Ranking social media spaces for helpfulness

27 Jan

As we are going through a stimulating week chasing down support for our blog in an online poll, we come to the following conclusions:

> Twitter numbers are relative.

Someone with 10,000 followers on Twitter is exponentially less likely to be retweeted than someone with 1,000, all other variables being equal. While it’s true that having more followers means more tweeters will try to get access to them, it’s also true that you simply can’t know 10,000 people personally, so the connections are less personal and helpful.

> LinkedIn contacts are not particularly LinkedIn.

You don’t owe your LinkedIn contacts regular touching and generosity before you ask for help – as with Twitter – because many of these relationships are not new. But don’t expect too much. LinkedIn is not particularly social. It’s remains a more self-interested place. Like a lot of businesses, come to think of it.

> Facebook friends are invested however…

Personal contacts are more loyal and helpful than purely business contacts. They are emotionally invested in your success, even if they don’t always understand what the hell you do. A request for support on Facebook gets reaction, but business is not really on the menu and thoughts quickly return to fart jokes and funny videos.

In summary, when it comes to business aid, friends are more loyal than contacts but followers are the best of both worlds. Twitter wins.

PS> Everything you’ve heard about Victoria is true. It really is an amazing social media town. We found unbelievable, regular and continuous support from our Twitter followers and social media kin. Facebook and LinkedIn were less relevant geographically to the equation. But Twitter was all about geography.


12 Responses to “Ranking social media spaces for helpfulness”
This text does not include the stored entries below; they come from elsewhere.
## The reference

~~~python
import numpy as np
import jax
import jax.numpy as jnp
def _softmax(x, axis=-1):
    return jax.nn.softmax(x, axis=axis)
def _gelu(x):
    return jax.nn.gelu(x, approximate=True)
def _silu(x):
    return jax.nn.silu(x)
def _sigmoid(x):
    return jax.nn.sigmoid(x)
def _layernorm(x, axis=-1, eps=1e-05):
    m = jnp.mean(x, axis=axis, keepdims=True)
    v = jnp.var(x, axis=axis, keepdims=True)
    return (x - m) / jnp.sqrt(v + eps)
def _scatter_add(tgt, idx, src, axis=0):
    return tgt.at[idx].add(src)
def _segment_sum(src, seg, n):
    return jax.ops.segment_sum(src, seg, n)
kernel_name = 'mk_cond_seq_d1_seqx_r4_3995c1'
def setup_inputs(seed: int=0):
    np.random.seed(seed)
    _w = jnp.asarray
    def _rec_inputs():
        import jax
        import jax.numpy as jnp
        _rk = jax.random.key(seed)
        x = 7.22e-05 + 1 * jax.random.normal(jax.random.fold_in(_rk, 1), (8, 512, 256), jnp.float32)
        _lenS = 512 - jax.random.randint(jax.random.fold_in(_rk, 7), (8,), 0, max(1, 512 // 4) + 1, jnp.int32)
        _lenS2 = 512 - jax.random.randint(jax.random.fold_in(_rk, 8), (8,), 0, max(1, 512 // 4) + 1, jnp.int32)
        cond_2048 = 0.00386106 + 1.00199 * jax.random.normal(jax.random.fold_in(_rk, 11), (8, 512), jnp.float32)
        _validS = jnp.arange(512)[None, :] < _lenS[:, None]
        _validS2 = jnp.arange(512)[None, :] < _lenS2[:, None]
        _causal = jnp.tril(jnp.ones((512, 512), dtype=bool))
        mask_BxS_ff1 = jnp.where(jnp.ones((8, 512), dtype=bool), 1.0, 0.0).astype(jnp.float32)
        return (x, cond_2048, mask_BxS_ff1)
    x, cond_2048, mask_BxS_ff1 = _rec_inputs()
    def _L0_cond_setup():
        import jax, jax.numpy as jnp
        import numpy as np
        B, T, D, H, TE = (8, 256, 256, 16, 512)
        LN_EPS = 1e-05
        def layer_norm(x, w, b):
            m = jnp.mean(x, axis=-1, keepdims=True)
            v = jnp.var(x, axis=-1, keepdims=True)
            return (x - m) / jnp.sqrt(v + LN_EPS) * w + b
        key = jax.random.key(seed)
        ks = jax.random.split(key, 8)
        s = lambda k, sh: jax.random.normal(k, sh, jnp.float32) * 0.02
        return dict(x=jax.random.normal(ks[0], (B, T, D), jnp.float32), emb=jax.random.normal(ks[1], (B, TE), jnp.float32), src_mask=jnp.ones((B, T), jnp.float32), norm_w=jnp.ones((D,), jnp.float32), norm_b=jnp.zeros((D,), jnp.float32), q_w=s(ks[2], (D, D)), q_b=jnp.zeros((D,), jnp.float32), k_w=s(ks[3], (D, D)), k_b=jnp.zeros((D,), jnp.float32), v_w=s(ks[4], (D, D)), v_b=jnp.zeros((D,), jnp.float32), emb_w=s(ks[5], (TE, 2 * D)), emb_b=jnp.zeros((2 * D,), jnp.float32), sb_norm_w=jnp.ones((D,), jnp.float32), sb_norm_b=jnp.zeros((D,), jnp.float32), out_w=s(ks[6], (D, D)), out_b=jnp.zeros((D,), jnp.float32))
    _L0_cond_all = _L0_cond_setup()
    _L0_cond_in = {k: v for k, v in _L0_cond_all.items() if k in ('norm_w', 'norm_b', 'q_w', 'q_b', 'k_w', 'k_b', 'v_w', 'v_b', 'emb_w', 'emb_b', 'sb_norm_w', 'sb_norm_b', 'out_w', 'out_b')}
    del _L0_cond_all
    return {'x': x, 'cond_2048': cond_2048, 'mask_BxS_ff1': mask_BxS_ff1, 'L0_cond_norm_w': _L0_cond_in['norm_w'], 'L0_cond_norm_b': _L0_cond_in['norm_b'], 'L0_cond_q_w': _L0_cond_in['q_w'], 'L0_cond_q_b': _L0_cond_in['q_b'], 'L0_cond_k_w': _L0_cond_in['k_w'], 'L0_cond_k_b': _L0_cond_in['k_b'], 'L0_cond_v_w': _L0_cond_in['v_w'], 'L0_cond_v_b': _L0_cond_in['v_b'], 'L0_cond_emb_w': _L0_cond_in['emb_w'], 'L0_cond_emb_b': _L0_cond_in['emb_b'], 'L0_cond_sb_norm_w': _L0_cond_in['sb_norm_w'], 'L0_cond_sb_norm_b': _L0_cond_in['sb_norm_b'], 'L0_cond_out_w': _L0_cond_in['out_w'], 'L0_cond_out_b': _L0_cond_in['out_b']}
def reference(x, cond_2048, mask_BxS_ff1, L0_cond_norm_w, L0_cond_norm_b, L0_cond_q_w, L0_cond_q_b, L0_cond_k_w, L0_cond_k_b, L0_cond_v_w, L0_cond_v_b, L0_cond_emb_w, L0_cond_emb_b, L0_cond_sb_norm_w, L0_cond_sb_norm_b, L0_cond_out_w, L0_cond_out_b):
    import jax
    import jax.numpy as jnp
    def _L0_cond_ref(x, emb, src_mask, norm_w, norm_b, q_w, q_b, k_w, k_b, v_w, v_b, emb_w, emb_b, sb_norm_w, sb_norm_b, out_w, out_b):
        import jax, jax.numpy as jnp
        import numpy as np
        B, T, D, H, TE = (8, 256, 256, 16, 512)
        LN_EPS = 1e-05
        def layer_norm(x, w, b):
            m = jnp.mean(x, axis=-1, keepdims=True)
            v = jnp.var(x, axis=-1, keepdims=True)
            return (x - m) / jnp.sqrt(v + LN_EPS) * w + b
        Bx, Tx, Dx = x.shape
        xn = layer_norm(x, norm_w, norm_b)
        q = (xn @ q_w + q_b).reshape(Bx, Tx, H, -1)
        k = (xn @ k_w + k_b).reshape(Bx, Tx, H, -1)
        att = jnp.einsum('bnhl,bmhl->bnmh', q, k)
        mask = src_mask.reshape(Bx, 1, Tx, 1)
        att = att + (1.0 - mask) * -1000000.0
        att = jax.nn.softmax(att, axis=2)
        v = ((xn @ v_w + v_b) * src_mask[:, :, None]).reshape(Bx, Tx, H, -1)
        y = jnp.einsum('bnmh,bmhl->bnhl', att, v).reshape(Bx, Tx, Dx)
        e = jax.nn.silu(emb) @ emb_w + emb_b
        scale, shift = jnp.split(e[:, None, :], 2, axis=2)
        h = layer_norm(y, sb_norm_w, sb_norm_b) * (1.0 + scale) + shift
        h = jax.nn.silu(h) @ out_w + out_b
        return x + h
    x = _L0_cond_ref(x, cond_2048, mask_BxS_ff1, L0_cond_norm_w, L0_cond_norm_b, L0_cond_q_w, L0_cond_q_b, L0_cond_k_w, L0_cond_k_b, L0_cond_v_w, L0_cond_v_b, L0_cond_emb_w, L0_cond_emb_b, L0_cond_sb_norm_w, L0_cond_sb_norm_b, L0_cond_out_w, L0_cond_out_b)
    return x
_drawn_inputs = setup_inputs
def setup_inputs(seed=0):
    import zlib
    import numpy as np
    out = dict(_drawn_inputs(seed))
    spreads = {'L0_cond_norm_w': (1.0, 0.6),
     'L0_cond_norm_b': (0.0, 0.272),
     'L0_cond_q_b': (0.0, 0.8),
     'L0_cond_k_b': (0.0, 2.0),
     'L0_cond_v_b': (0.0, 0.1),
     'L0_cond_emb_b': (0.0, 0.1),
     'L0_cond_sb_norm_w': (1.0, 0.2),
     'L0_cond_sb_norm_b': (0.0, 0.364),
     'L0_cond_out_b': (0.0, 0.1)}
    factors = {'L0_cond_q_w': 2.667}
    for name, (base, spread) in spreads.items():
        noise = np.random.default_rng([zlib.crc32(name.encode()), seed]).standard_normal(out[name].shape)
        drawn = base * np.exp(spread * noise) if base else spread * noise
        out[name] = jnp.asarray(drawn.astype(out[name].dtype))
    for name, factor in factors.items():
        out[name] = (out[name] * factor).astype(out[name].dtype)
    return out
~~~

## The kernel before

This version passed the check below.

  1. Jody Beck January 27, 2011 at 5:43 pm #

    Great post. I forwarded it to a client who is just getting involved with social media.

  2. dougbrowncreative January 27, 2011 at 5:46 pm #

    Thanks Jody. Give us a shout if we can help.

  3. jodbeck January 27, 2011 at 6:03 pm #

    Will do.

  4. Reg January 27, 2011 at 6:04 pm #

    I agree — good notes and thoughts, Doug — and clearly being #2 is not really ‘losing’ per se — you seem to be taking good lessons (AND sharing them) from the experience. And that makes you a winner — and us along with you.

    Thanks for the insights.

  5. dougbrowncreative January 27, 2011 at 6:07 pm #

    It’s a good learning experience for us Reg. We were outgunned by a great agency and our hats off to The War Room from Dallas, Texas. Things are bigger down there….and better. For now.

  6. jodbeck January 27, 2011 at 6:16 pm #

    Remember Avis slogan? We’re number 2. We try harder.

  7. dougbrowncreative January 27, 2011 at 6:18 pm #

    In which case we never want to be number 1!

  8. jodbeck January 27, 2011 at 6:20 pm #

    They’re not doing so bad, are they?

  9. Lorne Daniel January 27, 2011 at 8:29 pm #

    Interesting perspective Doug. As with other media, social media is not meaningful when reduced to data only. As you say, Twitter numbers aren’t necessarily meaningful. I guess that’s what Klout is trying to do – to measure true influence, versus numbers of followers. It’s a real challenge. As ‘Dunbar’s Number’ suggests, groups function best with 100-150 members, so there’s a case to made that the person with 10k followers can only really pay attention to 100-150.

  10. dougbrowncreative January 27, 2011 at 8:31 pm #

    No, the War Room is doing very well Jody. Fantastic blog. They deserve to be in the lead.

  11. dougbrowncreative January 27, 2011 at 8:52 pm #

    Lorne that’s great perspective. Data tells only a small part of the story. But sometimes the part it tells is very revealing. We can be sure that people with tens of thousands of followers pay attention to very little in their twitter stream unless that’s their full time job. Most use hootsuite or tweetdeck to follow their favourites. Numbers can signify popularity but not necessarily investment. Thanks for the comment.

  12. Dave Traynor January 29, 2011 at 11:16 am #

    Thanks for the insights into how your campaign rolled out. It’s instructive for all of us to see just how important the relationships we’ve built become when we are looking for support. Our business has always been about building and maintaining relationships and I see social media as an evolution of what we do. Congratulations on the whole campaign. It was great fun to watch and participate in. And you’re right about the Victoria social media community – what a great place to be!